Another 20,000 workers live in temporary quarters within construction sites.
The measures, which she described in her ministerial statement, include stationing medical teams at some of the dormitories, and catering food for the workers as they had to ban communal cooking.
Mrs Teo did not elaborate on how the conditions between the accommodations differed, but went on to say that the teams were actively testing the workers so they could isolate and treat them, and prevent the virus from further transmitting.
She added that most of the workers were well and those who tested positive were recovering, but said “the full results of these efforts will take time to show”.
Outside the dorms, infection among workers in the construction sector, said Mrs Teo, was noticeably higher than the general community, and has not tapered off.

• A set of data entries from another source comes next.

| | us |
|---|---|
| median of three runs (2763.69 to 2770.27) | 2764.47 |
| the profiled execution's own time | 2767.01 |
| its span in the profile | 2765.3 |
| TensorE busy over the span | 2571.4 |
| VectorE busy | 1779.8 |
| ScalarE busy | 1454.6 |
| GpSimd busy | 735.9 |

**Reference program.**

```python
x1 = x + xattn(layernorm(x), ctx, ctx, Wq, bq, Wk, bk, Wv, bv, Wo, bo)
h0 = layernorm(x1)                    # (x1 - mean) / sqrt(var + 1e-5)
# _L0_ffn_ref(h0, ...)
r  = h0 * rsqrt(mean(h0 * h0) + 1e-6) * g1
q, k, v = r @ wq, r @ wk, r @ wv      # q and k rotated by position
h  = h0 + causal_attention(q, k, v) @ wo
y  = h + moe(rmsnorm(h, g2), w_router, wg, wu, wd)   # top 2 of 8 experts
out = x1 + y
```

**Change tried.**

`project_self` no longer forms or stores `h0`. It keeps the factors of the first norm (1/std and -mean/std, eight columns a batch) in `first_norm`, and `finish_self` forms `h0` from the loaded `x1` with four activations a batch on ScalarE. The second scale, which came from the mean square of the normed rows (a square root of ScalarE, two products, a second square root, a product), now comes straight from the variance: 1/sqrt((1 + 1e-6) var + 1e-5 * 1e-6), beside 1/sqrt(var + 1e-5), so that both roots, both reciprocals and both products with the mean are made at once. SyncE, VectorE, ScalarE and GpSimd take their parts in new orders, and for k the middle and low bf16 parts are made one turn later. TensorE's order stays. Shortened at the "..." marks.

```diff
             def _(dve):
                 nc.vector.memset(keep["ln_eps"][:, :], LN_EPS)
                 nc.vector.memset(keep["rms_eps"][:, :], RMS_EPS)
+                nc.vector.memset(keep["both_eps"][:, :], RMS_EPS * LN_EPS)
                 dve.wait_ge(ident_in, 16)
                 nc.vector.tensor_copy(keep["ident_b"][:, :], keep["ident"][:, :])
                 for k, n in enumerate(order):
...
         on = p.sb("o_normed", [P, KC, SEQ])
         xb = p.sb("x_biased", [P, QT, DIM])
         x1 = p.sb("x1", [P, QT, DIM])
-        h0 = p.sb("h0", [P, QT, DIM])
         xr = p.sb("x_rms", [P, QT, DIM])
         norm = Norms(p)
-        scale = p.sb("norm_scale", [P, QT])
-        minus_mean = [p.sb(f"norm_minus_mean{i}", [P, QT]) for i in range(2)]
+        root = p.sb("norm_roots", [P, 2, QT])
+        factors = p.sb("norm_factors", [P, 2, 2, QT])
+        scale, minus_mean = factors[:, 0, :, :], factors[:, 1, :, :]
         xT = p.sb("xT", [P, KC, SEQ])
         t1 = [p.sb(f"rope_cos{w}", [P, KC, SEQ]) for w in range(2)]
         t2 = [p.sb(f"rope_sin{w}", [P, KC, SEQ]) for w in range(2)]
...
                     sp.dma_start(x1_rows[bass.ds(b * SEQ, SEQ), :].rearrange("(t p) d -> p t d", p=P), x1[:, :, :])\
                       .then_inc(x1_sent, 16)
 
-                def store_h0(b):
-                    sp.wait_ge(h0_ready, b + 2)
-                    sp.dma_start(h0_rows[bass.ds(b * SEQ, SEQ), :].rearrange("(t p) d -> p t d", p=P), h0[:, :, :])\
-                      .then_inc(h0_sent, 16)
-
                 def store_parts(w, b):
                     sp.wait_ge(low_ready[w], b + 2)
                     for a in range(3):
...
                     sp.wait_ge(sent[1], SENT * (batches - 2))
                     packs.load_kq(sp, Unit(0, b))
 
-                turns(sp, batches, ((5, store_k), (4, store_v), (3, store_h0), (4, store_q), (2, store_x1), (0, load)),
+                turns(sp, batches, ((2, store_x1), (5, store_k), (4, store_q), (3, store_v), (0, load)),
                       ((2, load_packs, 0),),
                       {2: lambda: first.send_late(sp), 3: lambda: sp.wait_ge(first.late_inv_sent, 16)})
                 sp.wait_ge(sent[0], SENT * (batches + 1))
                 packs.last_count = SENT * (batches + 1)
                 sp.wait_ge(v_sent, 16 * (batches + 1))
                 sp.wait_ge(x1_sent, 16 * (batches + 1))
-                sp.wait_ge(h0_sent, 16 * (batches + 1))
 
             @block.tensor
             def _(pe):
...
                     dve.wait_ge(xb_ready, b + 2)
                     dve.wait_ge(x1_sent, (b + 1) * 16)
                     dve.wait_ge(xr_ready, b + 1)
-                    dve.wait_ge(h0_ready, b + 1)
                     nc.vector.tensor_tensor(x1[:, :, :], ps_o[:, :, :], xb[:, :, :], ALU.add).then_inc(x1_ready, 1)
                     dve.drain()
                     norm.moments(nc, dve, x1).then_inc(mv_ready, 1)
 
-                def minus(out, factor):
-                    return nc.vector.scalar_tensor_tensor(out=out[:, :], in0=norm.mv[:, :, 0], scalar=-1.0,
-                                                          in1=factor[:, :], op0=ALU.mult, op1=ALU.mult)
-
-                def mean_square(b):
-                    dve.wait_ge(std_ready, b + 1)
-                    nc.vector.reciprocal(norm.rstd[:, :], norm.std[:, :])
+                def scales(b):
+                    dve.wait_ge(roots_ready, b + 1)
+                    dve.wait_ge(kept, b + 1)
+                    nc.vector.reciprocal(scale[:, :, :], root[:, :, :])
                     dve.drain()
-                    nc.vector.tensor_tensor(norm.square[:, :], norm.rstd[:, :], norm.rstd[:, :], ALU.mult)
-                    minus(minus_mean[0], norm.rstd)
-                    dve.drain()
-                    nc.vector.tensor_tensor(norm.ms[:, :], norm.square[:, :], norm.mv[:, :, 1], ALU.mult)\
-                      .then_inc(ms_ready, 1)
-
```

The Government has attempted to further slow the COVID-19 spread by putting 100,000 work permit holders and S Pass holders in the construction sector who live outside the dorms, and their dependents, on a four-week stay-home notice, Mrs Teo said.
“While they may not be infectious, it is safer to minimise their interactions with each other and the broader community,” she added.
AVERTING COVID-19 RESURGENCE
Though the authorities were still taking steps to contain the spread of COVID-19, it was also looking at getting its recovery phase right, Mrs Teo said.
Part of the plan is building community recovery facilities and housing recovered workers in suitable accommodations to minimise the risks of recurrent transmissions, and finding a way to allow recovered and uninfected workers to go back to work safely.
“This will again be an enormous challenge, and not just the logistics of it,” Mrs Teo said, noting that the public officers dealing with the outbreaks among the foreign worker community were managing 400,000 migrant workers right now.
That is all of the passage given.